By default, /etc/resolv.conf is managed dynamically by various network service daemons. This is intended for laptops and other highly mobile systems which may connect to different networks. This is why trying to change it manually doesn't work.

Several solutions exist to workaround this behavior : Configuring /etc/resolv.conf.

Test the DNS servers defined in /etc/resolv.conf :

awk '/^nameserver/ {print $2}' /etc/resolv.conf | xargs -I ipAddress nc -vzu ipAddress 53

/etc/sudoers

  • No change should be made to /etc/sudoers.
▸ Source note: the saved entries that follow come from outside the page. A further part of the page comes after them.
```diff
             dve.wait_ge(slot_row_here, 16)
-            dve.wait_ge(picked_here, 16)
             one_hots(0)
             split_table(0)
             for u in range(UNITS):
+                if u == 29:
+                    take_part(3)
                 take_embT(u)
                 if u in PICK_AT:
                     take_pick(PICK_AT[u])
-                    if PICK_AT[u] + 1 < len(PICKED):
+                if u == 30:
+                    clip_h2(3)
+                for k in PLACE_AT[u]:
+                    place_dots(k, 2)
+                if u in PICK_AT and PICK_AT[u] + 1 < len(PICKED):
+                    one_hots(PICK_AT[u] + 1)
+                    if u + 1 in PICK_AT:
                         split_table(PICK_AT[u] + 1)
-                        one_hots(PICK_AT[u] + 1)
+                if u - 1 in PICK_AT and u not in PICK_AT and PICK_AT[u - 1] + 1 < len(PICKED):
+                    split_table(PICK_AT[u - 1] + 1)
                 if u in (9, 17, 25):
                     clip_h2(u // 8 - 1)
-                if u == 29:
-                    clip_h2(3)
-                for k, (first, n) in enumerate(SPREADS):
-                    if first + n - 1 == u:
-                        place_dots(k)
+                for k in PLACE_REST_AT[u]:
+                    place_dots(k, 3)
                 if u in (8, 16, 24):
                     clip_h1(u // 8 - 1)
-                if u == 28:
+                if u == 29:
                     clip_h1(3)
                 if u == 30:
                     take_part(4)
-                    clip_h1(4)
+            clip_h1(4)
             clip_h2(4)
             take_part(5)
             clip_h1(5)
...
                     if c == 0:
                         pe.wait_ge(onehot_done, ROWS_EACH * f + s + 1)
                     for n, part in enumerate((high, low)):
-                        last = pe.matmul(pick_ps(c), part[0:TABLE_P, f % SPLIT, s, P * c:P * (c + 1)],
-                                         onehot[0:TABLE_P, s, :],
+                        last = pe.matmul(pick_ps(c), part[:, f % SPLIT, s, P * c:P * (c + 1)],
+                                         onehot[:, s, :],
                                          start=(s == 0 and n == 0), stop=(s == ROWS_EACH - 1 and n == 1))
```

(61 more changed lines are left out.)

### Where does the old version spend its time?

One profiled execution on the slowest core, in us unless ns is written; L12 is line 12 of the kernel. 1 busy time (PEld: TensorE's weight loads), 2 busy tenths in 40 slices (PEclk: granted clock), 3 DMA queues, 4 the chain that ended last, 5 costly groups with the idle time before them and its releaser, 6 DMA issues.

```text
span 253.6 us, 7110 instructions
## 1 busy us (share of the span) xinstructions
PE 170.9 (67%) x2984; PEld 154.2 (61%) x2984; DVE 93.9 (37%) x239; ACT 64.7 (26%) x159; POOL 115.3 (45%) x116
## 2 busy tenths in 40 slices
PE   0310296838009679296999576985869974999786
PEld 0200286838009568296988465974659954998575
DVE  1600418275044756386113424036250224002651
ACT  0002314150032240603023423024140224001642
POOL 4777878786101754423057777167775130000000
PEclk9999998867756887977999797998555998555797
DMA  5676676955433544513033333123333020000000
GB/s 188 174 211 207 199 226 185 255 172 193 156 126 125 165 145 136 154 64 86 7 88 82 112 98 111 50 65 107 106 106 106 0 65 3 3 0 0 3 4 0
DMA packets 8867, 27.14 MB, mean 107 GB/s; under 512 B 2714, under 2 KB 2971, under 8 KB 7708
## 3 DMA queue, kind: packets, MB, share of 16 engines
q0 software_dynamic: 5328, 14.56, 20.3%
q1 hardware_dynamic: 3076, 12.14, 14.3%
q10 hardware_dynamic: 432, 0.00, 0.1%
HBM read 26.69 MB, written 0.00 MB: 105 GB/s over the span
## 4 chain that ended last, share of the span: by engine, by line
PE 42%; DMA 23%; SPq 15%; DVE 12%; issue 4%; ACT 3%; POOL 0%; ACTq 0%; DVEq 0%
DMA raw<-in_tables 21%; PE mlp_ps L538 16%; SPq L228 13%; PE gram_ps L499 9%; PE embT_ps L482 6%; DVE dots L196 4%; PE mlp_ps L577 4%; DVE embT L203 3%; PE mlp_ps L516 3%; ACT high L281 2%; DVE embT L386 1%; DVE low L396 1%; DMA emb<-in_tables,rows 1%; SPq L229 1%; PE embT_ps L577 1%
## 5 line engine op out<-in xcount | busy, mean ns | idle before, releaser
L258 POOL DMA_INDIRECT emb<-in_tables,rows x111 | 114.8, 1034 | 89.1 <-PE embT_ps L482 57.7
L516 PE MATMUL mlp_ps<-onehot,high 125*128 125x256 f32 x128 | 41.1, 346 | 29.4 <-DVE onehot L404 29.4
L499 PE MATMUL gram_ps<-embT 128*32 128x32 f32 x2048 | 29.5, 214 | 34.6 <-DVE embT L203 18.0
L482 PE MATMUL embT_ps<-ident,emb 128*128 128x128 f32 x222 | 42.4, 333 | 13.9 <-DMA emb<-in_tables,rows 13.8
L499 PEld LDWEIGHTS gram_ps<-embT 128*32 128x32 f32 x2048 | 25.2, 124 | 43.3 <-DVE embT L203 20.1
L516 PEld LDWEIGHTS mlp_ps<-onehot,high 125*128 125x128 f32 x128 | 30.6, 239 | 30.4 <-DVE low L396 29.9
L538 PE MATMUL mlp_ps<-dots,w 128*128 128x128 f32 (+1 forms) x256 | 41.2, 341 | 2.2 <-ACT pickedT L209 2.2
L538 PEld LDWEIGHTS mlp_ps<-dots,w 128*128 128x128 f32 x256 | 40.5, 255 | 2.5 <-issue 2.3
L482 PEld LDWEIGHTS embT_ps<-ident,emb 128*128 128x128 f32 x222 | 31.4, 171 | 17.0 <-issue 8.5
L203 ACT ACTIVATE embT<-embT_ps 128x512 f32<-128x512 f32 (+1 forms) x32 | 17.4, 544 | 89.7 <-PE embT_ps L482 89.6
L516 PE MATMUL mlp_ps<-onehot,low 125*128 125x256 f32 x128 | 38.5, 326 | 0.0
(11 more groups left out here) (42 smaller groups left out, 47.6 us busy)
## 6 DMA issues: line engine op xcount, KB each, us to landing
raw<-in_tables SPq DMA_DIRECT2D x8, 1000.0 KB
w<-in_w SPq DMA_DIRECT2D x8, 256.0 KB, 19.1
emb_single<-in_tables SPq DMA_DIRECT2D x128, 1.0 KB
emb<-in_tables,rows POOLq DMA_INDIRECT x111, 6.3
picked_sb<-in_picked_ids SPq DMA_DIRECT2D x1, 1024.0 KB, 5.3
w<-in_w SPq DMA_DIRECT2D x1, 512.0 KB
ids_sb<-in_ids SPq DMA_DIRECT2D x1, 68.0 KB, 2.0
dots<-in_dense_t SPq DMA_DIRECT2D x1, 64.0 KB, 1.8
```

Instead, sudo privileges can be configured in /etc/sudoers.d/kevin (which must be "chmod 440")
  • sudoers must belong to the sudo group, don't forget to : usermod -aG sudo kevin

Basic syntax (source : 1, 2, 3) :

This is basically :
sudoUser	SUDOHOST=(sudoRunAs)	sudoCommand	sudoOption
SUDOHOST is a string of uppercase letters, numbers and underscores starting with an uppercase letter (source).
Example 1 :

stuart ALL=(kevin) /usr/bin/vi

means that Stuart can run /usr/bin/vi on any machine as Kevin. This is equivalent to :

stuart@localhost:~$ sudo -u kevin vi anyFile

Example 2 :
To let Bob run nmap as root on myServer, add to the sudoers file :
bob		MYSERVER=(root)		/usr/bin/nmap
This way, Bob will have to enter his own password to run nmap.
We can also configure sudo so that Bob doesn't need to enter any password :
bob		MYSERVER=(root)		NOPASSWD:/usr/bin/nmap

Detailed syntax (source) :

The sudoers file has 2 types of entries :
  • aliases : key/value pairs used to set mnemonics to (possibly long / complex) values.
    There are 4 types of aliases :
    • User_Alias :
      • refer to a single user or to a list of users via user name, UID, group, GID, ...
      • these are the users who are granted extra privileges
      • there are advanced rules to use these fields (prefixes, separators, ...), quote special characters, negate one entry (with !), ... :
    • Runas_Alias : refer to users (similar grammar than User_Alias) to "run commands as"
    • Host_Alias :
      • refer to one or more machines via hostname, IP address, network number (subnet + mask), ...
      • there are advanced rules to use this, define lists, ... :
    • Cmnd_Alias :
      • one or more commands (wildcards accepted) with or without arguments
      • plenty of options here too :
  • user specifications : who's allowed to do what

Example :

sudoers file snippet :
Host_Alias	myServer = 10.2.0.188


User_Alias	APP_DEVELOPPER = stuart
Cmnd_Alias	IMPORT_DATA = /path/to/script/importData *
APP_DEVELOPPER	myServer = (root)NOPASSWD: IMPORT_DATA


User_Alias	OTHER_USER = kevin
Cmnd_Alias	DO_SOME_STUFF = /path/to/scriptThatGetsThingsDone *
Cmnd_Alias	RUN_SQL = /path/to/script.sql *
OTHER_USER	myServer = (root)NOPASSWD: RUN_SQL, (root)NOPASSWD: DO_SOME_STUFF


Runas_Alias	DATA_EXTRACTOR = stuart					see note below
Cmnd_Alias	EXTRACT_DATA = /path/to/scripts/extract.sh *
OTHER_USER	myServer = (DATA_EXTRACTOR)NOPASSWD: EXTRACT_DATA
APP_DEVELOPPER	myServer = (DATA_EXTRACTOR)NOPASSWD: EXTRACT_DATA
This example was inspired by a configuration found on a server at my company. I don't see the point of the 4th line of this block, where stuart is allowed to run the EXTRACT_DATA command... as himself (looks like an error to me).
This also explains the last line of the output below.
Result of sudo -l, run as stuart :
User stuart may run the following commands on this host:
	(root) NOPASSWD: /path/to/script/importData *
	(root) NOPASSWD: /path/to/script.sql *
	(stuart) NOPASSWD: /path/to/scripts/extract.sh *

About NOPASSWD :

https://askubuntu.com/questions/334318/sudoers-file-enable-nopasswd-for-user-all-commands
http://www.ducea.com/2006/06/18/linux-tips-password-usage-in-sudo-passwd-nopasswd/
			

A funny sudo option, insults :

Provided everything is configured adequately, after typing any sudo command you'll be prompted for your password. If you fail that step, sudo will return Sorry, try again.. But you can configure it to return something funnier, like insults : Your mind just hasn't been the same since the electro-shock, has it?.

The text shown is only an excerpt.